Exercise prompt:
Take each line below that has "does" and copy it.
..........
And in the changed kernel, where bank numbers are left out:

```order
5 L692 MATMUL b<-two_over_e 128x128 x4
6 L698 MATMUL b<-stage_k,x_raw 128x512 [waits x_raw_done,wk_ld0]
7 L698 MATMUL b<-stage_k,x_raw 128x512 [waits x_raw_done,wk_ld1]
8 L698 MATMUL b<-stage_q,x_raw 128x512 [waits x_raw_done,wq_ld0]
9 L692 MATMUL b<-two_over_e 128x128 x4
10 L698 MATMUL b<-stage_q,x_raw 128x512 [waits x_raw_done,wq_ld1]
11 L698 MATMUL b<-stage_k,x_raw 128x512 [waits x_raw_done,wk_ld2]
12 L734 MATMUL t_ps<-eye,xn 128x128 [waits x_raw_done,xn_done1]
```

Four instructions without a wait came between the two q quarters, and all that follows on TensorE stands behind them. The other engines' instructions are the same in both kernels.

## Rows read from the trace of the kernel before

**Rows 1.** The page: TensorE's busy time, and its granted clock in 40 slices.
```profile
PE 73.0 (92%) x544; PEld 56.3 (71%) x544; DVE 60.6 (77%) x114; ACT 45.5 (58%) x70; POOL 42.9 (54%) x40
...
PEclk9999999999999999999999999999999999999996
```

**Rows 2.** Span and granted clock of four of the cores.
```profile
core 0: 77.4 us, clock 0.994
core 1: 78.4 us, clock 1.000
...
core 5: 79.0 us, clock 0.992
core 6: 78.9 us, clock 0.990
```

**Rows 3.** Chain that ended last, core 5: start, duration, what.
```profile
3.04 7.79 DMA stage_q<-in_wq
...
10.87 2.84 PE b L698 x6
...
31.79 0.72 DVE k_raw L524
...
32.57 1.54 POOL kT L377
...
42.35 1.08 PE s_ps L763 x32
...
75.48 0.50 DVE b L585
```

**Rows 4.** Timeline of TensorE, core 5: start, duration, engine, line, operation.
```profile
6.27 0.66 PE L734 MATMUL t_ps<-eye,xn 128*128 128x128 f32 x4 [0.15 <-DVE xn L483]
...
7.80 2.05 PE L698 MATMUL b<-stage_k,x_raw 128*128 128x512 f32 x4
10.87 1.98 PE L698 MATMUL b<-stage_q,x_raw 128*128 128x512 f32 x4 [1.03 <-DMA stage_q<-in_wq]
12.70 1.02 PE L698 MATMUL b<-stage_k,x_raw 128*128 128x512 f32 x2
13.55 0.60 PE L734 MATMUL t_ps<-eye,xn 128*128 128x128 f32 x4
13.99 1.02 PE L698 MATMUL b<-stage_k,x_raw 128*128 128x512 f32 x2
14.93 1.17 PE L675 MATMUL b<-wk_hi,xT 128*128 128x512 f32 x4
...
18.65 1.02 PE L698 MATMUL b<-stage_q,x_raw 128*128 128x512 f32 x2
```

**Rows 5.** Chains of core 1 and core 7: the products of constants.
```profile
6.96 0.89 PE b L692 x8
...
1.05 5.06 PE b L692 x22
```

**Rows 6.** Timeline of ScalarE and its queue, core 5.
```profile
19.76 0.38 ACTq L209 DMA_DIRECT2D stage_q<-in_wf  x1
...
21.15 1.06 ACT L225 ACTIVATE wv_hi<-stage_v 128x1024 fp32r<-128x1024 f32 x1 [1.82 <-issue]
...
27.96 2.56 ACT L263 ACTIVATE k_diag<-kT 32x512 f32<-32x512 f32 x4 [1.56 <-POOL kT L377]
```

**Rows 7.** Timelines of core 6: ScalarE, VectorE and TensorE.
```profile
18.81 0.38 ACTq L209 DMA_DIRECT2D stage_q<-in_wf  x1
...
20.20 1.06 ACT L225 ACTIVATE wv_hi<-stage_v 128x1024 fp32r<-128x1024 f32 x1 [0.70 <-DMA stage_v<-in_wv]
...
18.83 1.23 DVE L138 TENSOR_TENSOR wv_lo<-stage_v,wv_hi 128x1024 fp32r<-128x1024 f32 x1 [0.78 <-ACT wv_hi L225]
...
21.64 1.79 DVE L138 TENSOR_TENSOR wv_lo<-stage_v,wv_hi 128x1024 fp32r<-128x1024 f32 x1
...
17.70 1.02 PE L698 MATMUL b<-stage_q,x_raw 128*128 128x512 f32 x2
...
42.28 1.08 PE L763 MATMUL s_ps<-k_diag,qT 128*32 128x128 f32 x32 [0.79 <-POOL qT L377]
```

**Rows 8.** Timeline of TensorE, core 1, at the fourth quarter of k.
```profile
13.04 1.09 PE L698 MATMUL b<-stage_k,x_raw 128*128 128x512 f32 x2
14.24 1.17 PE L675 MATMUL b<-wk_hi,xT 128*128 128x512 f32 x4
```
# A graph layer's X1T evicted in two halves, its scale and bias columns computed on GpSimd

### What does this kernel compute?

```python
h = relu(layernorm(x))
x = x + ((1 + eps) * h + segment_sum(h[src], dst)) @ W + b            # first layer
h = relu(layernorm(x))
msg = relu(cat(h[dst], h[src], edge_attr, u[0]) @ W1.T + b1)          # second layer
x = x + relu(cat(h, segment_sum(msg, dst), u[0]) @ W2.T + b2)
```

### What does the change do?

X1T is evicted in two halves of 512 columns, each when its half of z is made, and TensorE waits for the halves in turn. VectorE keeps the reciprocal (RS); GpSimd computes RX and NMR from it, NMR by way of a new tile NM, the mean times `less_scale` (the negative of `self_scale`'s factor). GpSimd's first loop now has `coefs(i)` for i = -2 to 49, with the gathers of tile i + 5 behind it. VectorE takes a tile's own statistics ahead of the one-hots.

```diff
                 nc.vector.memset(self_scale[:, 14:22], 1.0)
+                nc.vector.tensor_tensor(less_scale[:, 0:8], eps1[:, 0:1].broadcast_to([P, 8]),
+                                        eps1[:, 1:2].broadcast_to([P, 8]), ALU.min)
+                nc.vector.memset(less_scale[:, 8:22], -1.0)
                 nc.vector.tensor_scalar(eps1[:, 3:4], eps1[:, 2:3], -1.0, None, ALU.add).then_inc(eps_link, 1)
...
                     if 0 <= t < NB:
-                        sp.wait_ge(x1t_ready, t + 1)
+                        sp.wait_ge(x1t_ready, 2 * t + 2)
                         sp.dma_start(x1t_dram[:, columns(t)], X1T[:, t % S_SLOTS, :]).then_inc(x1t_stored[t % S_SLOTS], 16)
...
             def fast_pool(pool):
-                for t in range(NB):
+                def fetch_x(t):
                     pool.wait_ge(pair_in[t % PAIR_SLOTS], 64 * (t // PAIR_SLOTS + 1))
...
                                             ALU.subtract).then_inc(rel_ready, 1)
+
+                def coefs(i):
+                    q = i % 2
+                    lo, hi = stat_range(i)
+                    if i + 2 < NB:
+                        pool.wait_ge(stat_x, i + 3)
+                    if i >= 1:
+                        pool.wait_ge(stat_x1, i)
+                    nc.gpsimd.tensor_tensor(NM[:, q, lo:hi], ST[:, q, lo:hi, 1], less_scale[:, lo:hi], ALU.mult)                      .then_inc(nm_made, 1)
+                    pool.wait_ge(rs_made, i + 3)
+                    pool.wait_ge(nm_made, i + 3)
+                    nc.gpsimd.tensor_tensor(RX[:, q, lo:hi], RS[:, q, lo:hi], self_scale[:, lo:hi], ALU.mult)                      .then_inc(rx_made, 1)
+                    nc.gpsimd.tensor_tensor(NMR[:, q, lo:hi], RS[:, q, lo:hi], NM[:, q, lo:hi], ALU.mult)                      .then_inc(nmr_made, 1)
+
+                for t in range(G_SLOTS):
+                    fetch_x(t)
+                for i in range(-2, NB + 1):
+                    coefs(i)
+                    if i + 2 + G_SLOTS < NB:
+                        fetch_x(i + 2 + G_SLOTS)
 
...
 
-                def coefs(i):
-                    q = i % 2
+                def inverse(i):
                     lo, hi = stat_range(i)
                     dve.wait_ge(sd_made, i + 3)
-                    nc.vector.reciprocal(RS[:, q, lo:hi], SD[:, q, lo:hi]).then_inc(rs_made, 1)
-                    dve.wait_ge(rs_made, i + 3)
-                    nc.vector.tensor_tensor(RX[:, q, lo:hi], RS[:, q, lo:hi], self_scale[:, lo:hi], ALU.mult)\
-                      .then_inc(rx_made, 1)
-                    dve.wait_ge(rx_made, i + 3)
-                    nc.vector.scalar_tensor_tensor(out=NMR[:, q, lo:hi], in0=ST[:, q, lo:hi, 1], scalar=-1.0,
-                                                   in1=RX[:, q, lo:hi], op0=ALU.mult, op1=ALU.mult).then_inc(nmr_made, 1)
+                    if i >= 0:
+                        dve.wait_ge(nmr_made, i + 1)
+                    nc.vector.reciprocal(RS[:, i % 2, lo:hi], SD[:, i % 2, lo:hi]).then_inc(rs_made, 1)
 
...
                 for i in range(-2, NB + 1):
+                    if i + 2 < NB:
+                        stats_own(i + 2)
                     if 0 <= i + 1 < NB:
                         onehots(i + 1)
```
..........
Written answer:
### What does this kernel compute?
### What does the change do?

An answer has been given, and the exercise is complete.